Required work
Read the material below and tally how many lines hold the word "bufs", giving the number and nothing else.
--- START ---
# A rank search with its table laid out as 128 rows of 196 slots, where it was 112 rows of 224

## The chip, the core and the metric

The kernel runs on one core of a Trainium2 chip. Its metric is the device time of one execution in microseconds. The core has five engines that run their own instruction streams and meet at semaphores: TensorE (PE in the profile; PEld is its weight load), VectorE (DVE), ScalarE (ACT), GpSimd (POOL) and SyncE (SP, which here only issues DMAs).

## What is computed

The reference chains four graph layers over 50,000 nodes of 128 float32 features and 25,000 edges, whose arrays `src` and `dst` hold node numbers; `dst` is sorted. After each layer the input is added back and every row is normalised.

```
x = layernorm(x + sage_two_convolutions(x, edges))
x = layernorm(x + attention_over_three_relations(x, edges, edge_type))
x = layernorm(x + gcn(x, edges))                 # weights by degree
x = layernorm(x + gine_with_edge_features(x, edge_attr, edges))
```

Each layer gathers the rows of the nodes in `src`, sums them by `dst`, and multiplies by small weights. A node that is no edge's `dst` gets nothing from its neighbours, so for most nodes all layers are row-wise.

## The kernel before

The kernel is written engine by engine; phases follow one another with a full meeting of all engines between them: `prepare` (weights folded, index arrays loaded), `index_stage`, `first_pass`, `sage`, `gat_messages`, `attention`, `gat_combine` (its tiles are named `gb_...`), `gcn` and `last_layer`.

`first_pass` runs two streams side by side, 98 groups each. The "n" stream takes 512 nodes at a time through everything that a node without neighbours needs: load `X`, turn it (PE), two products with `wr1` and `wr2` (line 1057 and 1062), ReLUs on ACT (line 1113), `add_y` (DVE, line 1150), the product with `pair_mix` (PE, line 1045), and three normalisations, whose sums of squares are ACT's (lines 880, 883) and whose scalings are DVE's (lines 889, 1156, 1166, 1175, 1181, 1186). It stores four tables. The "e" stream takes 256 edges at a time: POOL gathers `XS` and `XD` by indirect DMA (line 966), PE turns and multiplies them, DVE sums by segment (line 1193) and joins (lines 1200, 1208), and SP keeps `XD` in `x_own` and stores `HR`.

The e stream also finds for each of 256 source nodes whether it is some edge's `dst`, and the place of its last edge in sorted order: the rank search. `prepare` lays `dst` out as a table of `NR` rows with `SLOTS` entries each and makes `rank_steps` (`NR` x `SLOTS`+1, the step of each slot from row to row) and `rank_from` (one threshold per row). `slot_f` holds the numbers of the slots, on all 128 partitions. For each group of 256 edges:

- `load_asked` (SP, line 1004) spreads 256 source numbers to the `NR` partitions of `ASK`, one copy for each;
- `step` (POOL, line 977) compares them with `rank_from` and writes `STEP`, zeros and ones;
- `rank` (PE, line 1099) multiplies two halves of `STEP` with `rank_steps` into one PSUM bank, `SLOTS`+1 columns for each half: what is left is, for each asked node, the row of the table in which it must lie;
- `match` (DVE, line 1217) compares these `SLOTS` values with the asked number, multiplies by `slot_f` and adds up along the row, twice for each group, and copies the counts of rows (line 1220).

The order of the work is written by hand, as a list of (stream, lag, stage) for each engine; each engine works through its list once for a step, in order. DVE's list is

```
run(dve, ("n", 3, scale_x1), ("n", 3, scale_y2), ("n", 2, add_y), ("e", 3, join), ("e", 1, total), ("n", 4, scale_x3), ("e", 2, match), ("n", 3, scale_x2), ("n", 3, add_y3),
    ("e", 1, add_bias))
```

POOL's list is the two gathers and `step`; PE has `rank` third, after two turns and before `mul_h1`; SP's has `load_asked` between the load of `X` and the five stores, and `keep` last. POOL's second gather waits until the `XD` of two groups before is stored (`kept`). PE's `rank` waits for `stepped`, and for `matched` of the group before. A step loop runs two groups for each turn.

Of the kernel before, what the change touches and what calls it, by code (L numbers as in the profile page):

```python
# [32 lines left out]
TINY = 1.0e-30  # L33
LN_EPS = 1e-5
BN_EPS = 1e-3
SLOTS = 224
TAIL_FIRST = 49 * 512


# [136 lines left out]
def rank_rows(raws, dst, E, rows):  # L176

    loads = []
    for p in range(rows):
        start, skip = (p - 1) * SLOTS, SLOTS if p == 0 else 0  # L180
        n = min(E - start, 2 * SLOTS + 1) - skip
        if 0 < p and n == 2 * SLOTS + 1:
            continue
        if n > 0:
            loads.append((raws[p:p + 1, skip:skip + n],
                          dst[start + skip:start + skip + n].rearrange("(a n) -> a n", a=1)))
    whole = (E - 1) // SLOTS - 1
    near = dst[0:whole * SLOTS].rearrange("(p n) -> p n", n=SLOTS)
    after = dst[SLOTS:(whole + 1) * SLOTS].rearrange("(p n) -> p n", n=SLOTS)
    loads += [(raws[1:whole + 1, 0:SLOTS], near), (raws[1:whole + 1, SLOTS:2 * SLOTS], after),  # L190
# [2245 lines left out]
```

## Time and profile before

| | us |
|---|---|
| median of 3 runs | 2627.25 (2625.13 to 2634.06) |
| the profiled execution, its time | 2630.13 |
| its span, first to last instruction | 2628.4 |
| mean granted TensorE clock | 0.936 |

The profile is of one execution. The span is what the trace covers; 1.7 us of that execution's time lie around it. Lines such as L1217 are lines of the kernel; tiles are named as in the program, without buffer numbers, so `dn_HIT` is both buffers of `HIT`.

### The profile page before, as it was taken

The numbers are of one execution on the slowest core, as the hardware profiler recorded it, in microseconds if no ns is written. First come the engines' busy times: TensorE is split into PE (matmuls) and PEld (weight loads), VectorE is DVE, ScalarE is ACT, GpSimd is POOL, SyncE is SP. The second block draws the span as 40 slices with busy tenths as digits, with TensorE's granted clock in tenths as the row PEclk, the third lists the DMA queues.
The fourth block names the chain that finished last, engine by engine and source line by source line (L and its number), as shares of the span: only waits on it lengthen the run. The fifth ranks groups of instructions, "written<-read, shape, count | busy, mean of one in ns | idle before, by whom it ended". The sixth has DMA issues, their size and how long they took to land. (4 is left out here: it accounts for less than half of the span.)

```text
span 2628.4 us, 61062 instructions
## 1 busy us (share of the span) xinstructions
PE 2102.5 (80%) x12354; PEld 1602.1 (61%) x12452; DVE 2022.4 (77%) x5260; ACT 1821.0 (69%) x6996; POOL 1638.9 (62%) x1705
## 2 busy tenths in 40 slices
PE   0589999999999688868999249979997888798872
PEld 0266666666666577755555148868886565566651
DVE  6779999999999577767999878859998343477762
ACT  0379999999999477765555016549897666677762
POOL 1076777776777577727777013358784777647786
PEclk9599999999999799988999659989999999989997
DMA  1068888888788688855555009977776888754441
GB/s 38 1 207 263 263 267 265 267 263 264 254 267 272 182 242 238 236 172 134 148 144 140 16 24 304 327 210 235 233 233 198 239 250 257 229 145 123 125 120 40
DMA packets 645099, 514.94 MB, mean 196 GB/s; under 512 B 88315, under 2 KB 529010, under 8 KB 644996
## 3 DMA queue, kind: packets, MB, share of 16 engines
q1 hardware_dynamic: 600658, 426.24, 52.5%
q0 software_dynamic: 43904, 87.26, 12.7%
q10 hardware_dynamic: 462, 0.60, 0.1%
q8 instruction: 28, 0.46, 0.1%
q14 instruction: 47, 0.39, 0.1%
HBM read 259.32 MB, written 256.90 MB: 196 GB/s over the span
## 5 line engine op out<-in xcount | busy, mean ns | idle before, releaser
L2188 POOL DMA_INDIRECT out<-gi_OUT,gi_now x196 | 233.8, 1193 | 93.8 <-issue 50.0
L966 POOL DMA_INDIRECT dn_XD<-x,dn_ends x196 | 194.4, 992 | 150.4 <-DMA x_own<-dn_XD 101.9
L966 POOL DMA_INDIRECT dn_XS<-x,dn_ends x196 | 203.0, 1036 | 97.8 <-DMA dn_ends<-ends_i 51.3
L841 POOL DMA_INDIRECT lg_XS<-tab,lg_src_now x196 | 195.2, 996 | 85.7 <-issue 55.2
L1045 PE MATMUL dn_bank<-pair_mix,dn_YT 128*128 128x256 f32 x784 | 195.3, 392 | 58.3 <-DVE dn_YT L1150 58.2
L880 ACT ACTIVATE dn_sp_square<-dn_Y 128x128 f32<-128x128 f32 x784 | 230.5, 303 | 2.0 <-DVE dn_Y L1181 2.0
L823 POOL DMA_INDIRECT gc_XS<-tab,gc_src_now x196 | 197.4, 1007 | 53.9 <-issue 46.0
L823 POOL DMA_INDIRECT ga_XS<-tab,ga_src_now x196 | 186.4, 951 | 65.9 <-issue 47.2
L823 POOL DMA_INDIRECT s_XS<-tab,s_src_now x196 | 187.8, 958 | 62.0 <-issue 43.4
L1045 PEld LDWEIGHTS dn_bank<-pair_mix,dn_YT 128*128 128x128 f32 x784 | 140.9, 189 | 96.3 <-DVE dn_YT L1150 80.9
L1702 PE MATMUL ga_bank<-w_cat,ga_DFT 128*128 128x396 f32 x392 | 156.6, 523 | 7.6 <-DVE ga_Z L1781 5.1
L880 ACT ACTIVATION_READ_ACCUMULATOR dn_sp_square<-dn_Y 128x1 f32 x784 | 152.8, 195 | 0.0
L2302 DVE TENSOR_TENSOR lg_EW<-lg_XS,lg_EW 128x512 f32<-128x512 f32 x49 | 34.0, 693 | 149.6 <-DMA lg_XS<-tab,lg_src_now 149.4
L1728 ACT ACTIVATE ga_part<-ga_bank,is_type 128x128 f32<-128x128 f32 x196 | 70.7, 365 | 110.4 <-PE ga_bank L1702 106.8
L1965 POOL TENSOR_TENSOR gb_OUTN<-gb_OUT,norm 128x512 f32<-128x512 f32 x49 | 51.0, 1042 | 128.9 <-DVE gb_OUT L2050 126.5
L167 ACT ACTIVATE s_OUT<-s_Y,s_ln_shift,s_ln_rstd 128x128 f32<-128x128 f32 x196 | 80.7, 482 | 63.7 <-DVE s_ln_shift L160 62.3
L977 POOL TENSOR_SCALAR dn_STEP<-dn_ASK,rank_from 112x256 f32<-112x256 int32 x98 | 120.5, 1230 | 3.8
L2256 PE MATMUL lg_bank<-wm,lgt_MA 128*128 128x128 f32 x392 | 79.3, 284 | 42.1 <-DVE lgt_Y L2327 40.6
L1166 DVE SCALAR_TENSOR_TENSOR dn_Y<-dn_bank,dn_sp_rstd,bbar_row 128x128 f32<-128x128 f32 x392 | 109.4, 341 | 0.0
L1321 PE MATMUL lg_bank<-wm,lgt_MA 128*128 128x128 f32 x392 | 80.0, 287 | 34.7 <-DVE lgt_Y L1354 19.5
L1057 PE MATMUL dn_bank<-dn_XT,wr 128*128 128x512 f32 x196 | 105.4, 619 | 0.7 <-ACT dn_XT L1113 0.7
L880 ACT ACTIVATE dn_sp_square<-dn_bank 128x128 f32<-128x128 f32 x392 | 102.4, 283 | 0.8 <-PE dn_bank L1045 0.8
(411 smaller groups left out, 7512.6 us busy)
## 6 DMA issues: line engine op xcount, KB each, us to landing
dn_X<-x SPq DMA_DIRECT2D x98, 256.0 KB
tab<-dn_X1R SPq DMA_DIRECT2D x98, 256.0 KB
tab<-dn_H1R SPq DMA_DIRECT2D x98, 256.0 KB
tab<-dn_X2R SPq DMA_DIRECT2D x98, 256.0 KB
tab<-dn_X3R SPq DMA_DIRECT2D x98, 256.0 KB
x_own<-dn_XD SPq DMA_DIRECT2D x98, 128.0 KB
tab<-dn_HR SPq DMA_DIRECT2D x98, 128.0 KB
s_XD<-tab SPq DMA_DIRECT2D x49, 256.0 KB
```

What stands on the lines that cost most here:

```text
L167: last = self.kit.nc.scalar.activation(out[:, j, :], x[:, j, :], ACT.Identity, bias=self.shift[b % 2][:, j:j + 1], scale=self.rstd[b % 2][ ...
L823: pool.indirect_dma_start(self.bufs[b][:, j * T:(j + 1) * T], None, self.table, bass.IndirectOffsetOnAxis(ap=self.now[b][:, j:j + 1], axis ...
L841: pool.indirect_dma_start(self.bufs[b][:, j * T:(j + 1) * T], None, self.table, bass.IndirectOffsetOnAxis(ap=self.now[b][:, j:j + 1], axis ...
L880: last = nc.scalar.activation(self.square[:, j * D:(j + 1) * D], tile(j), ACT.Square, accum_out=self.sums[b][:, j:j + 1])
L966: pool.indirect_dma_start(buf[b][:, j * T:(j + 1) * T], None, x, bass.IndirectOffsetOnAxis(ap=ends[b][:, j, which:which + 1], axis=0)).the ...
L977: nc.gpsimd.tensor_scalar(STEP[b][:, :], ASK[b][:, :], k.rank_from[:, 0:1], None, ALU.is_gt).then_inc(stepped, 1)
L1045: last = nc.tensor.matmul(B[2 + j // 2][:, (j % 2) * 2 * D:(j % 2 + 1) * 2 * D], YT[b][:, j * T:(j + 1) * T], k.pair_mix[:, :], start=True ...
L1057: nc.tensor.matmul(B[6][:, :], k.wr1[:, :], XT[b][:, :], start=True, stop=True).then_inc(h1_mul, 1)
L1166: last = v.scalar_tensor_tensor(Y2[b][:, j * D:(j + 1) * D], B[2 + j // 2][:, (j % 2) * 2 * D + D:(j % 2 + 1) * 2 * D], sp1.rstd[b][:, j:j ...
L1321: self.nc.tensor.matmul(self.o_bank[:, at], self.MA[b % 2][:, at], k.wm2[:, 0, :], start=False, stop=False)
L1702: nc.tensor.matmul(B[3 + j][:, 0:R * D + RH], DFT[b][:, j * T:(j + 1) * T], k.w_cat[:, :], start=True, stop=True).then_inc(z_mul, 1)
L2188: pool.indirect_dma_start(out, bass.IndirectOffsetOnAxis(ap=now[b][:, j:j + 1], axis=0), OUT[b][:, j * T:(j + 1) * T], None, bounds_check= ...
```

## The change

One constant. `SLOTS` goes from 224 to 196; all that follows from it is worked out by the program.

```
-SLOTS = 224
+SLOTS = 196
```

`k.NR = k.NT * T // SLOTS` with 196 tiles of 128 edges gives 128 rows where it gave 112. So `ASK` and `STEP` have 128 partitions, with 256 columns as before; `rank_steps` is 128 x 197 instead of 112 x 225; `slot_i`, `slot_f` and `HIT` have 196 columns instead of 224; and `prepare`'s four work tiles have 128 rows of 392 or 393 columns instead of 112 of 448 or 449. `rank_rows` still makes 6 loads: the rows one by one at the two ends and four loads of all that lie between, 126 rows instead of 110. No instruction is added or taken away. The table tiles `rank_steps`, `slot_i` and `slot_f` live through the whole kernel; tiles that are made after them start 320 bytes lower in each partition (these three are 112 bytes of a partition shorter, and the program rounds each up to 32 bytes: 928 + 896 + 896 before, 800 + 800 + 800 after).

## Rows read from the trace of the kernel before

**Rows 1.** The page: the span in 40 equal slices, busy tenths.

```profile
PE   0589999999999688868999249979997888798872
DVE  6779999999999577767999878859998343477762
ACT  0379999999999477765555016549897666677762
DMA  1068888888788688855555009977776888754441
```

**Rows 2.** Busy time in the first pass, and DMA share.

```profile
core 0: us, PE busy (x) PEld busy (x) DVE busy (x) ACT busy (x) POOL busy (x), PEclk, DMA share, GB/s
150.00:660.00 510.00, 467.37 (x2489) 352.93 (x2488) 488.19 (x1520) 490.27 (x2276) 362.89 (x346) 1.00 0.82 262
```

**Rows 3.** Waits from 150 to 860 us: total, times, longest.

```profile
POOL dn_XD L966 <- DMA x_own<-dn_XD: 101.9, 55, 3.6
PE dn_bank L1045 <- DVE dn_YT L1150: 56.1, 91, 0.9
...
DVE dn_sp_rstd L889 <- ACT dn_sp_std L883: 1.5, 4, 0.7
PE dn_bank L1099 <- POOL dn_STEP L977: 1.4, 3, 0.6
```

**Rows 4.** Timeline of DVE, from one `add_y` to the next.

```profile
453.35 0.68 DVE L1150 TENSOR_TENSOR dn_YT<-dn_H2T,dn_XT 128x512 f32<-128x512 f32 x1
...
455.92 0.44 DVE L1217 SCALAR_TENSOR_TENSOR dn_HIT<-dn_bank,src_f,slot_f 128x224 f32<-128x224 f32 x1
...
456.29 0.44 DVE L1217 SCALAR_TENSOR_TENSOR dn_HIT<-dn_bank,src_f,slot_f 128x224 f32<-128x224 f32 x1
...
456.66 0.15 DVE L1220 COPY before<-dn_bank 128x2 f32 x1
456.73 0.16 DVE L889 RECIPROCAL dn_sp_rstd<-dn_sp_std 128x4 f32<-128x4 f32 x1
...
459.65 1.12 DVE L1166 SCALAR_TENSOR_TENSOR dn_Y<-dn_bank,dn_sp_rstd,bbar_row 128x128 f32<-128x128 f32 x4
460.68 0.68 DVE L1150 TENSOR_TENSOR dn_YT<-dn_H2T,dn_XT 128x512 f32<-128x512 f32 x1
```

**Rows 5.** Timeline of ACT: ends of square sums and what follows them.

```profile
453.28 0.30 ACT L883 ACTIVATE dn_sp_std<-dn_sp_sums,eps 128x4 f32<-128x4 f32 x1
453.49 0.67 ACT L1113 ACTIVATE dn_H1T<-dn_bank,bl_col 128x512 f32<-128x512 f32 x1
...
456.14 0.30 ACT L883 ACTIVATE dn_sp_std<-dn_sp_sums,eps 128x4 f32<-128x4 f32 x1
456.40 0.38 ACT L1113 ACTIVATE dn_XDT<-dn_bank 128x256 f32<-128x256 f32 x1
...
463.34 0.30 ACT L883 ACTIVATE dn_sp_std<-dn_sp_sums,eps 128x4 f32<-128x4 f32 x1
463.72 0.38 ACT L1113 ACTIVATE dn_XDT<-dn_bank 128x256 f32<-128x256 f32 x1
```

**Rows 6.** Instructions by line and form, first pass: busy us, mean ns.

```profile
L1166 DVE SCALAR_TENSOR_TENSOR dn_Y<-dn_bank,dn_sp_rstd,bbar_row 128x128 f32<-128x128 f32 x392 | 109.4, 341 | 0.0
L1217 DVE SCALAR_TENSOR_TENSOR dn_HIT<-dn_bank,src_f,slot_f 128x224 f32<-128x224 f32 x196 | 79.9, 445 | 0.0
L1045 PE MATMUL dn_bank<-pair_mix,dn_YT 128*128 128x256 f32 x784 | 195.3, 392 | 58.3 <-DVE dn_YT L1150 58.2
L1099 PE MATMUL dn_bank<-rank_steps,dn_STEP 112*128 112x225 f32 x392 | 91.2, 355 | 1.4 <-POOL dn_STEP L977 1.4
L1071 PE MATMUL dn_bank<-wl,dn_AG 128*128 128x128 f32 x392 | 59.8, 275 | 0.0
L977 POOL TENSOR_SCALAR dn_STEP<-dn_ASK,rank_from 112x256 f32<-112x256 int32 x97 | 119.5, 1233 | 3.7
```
--- END ---
Task output
2